*** RECORD SET Section Begins ***

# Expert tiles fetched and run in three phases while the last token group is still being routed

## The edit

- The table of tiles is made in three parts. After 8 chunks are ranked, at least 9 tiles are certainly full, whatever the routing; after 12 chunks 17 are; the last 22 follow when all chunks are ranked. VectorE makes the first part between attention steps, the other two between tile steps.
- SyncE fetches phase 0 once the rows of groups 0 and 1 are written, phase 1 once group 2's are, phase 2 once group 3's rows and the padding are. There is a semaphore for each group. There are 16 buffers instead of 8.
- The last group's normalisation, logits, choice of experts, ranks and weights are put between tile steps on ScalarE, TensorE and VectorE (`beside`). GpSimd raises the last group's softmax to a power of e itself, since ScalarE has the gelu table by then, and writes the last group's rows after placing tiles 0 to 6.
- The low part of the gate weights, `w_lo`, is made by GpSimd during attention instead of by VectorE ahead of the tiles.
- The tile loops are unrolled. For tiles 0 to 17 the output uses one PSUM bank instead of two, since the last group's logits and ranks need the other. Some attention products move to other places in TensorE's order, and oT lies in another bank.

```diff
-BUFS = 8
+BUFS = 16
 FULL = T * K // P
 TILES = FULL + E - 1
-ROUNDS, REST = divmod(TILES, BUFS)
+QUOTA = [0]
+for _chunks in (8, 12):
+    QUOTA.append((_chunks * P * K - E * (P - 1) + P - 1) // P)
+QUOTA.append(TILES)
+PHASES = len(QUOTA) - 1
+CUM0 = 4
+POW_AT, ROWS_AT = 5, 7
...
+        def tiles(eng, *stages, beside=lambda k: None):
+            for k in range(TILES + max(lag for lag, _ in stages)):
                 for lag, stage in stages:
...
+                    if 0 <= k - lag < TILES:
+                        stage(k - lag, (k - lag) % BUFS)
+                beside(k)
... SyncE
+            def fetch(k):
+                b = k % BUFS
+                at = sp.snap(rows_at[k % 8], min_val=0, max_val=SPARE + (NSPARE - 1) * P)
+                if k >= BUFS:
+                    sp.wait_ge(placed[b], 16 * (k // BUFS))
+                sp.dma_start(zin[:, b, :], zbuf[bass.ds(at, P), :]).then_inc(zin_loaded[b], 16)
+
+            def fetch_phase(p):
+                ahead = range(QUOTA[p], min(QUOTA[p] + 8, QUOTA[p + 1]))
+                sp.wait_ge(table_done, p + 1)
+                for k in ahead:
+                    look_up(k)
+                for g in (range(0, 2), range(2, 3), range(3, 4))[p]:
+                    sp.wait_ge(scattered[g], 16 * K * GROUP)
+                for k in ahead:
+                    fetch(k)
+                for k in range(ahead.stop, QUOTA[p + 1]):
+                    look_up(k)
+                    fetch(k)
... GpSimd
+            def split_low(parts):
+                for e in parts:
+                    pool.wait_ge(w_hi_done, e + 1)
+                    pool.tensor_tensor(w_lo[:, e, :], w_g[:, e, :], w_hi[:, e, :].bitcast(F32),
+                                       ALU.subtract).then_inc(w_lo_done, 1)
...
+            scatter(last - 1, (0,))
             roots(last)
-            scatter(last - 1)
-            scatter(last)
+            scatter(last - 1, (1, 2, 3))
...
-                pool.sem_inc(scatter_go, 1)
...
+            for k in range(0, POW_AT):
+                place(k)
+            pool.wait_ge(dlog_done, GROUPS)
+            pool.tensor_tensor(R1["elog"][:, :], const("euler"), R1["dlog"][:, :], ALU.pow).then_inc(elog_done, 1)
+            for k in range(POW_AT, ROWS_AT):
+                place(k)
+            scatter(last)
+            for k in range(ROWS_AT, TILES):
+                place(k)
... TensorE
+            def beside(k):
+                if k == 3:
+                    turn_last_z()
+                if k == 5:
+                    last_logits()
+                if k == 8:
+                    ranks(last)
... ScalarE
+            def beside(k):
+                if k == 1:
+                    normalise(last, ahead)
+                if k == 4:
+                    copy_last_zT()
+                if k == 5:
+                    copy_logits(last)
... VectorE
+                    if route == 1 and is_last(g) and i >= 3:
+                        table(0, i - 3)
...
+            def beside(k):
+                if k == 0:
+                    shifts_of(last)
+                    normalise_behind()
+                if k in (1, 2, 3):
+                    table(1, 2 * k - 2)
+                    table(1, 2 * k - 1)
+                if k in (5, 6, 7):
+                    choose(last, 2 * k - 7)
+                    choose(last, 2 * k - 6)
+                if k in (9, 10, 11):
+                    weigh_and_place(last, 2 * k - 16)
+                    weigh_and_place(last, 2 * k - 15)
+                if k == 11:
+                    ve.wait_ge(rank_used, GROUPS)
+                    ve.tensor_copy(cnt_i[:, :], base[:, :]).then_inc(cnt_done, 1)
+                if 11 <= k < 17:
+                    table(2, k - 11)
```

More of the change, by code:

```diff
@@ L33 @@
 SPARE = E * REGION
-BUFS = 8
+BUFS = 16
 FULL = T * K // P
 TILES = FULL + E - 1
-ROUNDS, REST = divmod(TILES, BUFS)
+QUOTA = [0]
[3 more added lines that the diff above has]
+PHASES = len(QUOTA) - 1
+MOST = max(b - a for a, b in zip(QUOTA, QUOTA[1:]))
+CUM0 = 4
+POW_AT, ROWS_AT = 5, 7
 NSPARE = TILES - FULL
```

*** RECORD SET Section Ends ***

THE PROBLEM => When answering, write out each of the lines above exactly as given.

REPLY TO THE EXERCISE =>
# Expert tiles fetched and run in three phases while the last token group is still being routed

## The edit

- The table of tiles is made in three parts. After 8 chunks are ranked, at least 9 tiles are certainly full, whatever the routing; after 12 chunks 17 are; the last 22 follow when all chunks are ranked. VectorE makes the first part between attention steps, the other two between tile steps.
- SyncE fetches phase 0 once the rows of groups 0 and 1 are written, phase 1 once group 2's are, phase 2 once group 3's rows and the padding are. There is a semaphore for each group. There are 16 buffers instead of 8.
- The last group's normalisation, logits, choice of experts, ranks and weights are put between tile steps on ScalarE, TensorE and VectorE (`beside`). GpSimd raises the last group's softmax to a power of e itself, since ScalarE has the gelu table by then, and writes the last group's rows after placing tiles 0 to 6.
- The low part of the gate weights, `w_lo`, is made by GpSimd during attention instead of by VectorE ahead of the tiles.
- The tile loops are unrolled. For tiles 0 to 17 the output uses one PSUM bank instead of two, since the last group's logits and ranks need the other. Some attention products move to other places in TensorE's order, and oT lies in another bank.

```diff
-BUFS = 8
+BUFS = 16
 FULL = T * K // P
 TILES = FULL + E - 1
-ROUNDS, REST = divmod(TILES, BUFS)
+QUOTA = [0]
+for _chunks in (8, 12):
+    QUOTA.append((_chunks * P * K - E * (P - 1) + P - 1) // P)
+QUOTA.append(TILES)
+PHASES = len(QUOTA) - 1
+CUM0 = 4
+POW_AT, ROWS_AT = 5, 7
...
+        def tiles(eng, *stages, beside=lambda k: None):
+            for k in range(TILES + max(lag for lag, _ in stages)):
                 for lag, stage in stages:
...
+                    if 0 <= k - lag < TILES:
+                        stage(k - lag, (k - lag) % BUFS)
+                beside(k)
... SyncE
+            def fetch(k):
+                b = k % BUFS
+                at = sp.snap(rows_at[k % 8], min_val=0, max_val=SPARE + (NSPARE - 1) * P)
+                if k >= BUFS:
+                    sp.wait_ge(placed[b], 16 * (k // BUFS))
+                sp.dma_start(zin[:, b, :], zbuf[bass.ds(at, P), :]).then_inc(zin_loaded[b], 16)
+
+            def fetch_phase(p):
+                ahead = range(QUOTA[p], min(QUOTA[p] + 8, QUOTA[p + 1]))
+                sp.wait_ge(table_done, p + 1)
+                for k in ahead:
+                    look_up(k)
+                for g in (range(0, 2), range(2, 3), range(3, 4))[p]:
+                    sp.wait_ge(scattered[g], 16 * K * GROUP)
+                for k in ahead:
+                    fetch(k)
+                for k in range(ahead.stop, QUOTA[p + 1]):
+                    look_up(k)
+                    fetch(k)
... GpSimd
+            def split_low(parts):
+                for e in parts:
+                    pool.wait_ge(w_hi_done, e + 1)
+                    pool.tensor_tensor(w_lo[:, e, :], w_g[:, e, :], w_hi[:, e, :].bitcast(F32),
+                                       ALU.subtract).then_inc(w_lo_done, 1)
...
+            scatter(last - 1, (0,))
             roots(last)
-            scatter(last - 1)
-            scatter(last)
+            scatter(last - 1, (1, 2, 3))
...
-                pool.sem_inc(scatter_go, 1)
...
+            for k in range(0, POW_AT):
+                place(k)
+            pool.wait_ge(dlog_done, GROUPS)
+            pool.tensor_tensor(R1["elog"][:, :], const("euler"), R1["dlog"][:, :], ALU.pow).then_inc(elog_done, 1)
+            for k in range(POW_AT, ROWS_AT):
+                place(k)
+            scatter(last)
+            for k in range(ROWS_AT, TILES):
+                place(k)
... TensorE
+            def beside(k):
+                if k == 3:
+                    turn_last_z()
+                if k == 5:
+                    last_logits()
+                if k == 8:
+                    ranks(last)
... ScalarE
+            def beside(k):
+                if k == 1:
+                    normalise(last, ahead)
+                if k == 4:
+                    copy_last_zT()
+                if k == 5:
+                    copy_logits(last)
... VectorE
+                    if route == 1 and is_last(g) and i >= 3:
+                        table(0, i - 3)
...
+            def beside(k):
+                if k == 0:
+                    shifts_of(last)
+                    normalise_behind()
+                if k in (1, 2, 3):
+                    table(1, 2 * k - 2)
+                    table(1, 2 * k - 1)
+                if k in (5, 6, 7):
+                    choose(last, 2 * k - 7)
+                    choose(last, 2 * k - 6)
+                if k in (9, 10, 11):
+                    weigh_and_place(last, 2 * k - 16)
+                    weigh_and_place(last, 2 * k - 15)
+                if k == 11:
+                    ve.wait_ge(rank_used, GROUPS)
+                    ve.tensor_copy(cnt_i[:, :], base[:, :]).then_inc(cnt_done, 1)
+                if 11 <= k < 17:
+                    table(2, k - 11)
```

More of the change, by code:

```diff
@@ L33 @@
 SPARE = E * REGION
-BUFS = 8
+BUFS = 16
 FULL = T * K // P
 TILES = FULL + E - 1
-ROUNDS, REST = divmod(TILES, BUFS)
+QUOTA = [0]
[3 more added lines that the diff above has]
+PHASES = len(QUOTA) - 1
+MOST = max(b - a for a, b in zip(QUOTA, QUOTA[1:]))
+CUM0 = 4
+POW_AT, ROWS_AT = 5, 7
 NSPARE = TILES - FULL
```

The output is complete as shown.